_Your instructions_. In your answer, reproduce exactly the lines from the beginning of the listing below through the one containing "Where one engine", and only those lines.

_Available data_.
*** Block opens ***

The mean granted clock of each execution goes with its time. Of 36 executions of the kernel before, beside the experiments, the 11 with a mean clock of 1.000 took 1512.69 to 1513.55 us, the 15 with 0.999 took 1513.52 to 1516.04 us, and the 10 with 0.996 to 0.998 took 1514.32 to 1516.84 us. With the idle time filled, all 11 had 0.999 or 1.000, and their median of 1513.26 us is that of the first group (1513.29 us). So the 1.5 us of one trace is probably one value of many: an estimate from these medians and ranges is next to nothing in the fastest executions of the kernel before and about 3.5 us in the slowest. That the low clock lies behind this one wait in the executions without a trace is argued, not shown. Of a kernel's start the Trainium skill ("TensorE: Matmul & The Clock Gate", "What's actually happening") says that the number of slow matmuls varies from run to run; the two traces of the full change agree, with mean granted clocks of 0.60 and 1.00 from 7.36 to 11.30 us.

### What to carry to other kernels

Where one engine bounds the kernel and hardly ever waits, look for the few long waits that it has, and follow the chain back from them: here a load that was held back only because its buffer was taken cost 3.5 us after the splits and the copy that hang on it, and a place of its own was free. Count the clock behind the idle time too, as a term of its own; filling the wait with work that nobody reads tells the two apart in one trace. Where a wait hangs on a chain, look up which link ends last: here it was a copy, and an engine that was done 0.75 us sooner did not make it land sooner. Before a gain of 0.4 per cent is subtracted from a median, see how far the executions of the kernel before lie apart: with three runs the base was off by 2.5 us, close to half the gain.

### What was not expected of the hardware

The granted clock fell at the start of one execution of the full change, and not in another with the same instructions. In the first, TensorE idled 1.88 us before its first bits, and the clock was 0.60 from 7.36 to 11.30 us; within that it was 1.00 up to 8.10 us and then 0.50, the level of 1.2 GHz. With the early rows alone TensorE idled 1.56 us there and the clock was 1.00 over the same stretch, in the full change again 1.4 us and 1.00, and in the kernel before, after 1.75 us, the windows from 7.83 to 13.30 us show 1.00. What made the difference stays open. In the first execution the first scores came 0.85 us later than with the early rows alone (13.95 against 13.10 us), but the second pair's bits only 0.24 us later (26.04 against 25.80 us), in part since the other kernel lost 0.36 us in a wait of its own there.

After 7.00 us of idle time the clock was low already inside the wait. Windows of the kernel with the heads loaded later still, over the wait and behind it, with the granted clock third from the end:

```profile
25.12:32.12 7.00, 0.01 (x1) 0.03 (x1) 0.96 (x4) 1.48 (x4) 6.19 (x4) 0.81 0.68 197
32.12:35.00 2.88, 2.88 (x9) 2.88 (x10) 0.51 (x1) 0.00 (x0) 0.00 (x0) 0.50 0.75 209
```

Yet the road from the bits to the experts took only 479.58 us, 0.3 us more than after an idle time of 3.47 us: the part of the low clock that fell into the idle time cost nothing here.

*** Block closes ***

_Exercise response_.
The mean granted clock of each execution goes with its time. Of 36 executions of the kernel before, beside the experiments, the 11 with a mean clock of 1.000 took 1512.69 to 1513.55 us, the 15 with 0.999 took 1513.52 to 1516.04 us, and the 10 with 0.996 to 0.998 took 1514.32 to 1516.84 us. With the idle time filled, all 11 had 0.999 or 1.000, and their median of 1513.26 us is that of the first group (1513.29 us). So the 1.5 us of one trace is probably one value of many: an estimate from these medians and ranges is next to nothing in the fastest executions of the kernel before and about 3.5 us in the slowest. That the low clock lies behind this one wait in the executions without a trace is argued, not shown. Of a kernel's start the Trainium skill ("TensorE: Matmul & The Clock Gate", "What's actually happening") says that the number of slow matmuls varies from run to run; the two traces of the full change agree, with mean granted clocks of 0.60 and 1.00 from 7.36 to 11.30 us.

### What to carry to other kernels

Where one engine bounds the kernel and hardly ever waits, look for the few long waits that it has, and follow the chain back from them: here a load that was held back only because its buffer was taken cost 3.5 us after the splits and the copy that hang on it, and a place of its own was free. Count the clock behind the idle time too, as a term of its own; filling the wait with work that nobody reads tells the two apart in one trace. Where a wait hangs on a chain, look up which link ends last: here it was a copy, and an engine that was done 0.75 us sooner did not make it land sooner. Before a gain of 0.4 per cent is subtracted from a median, see how far the executions of the kernel before lie apart: with three runs the base was off by 2.5 us, close to half the gain.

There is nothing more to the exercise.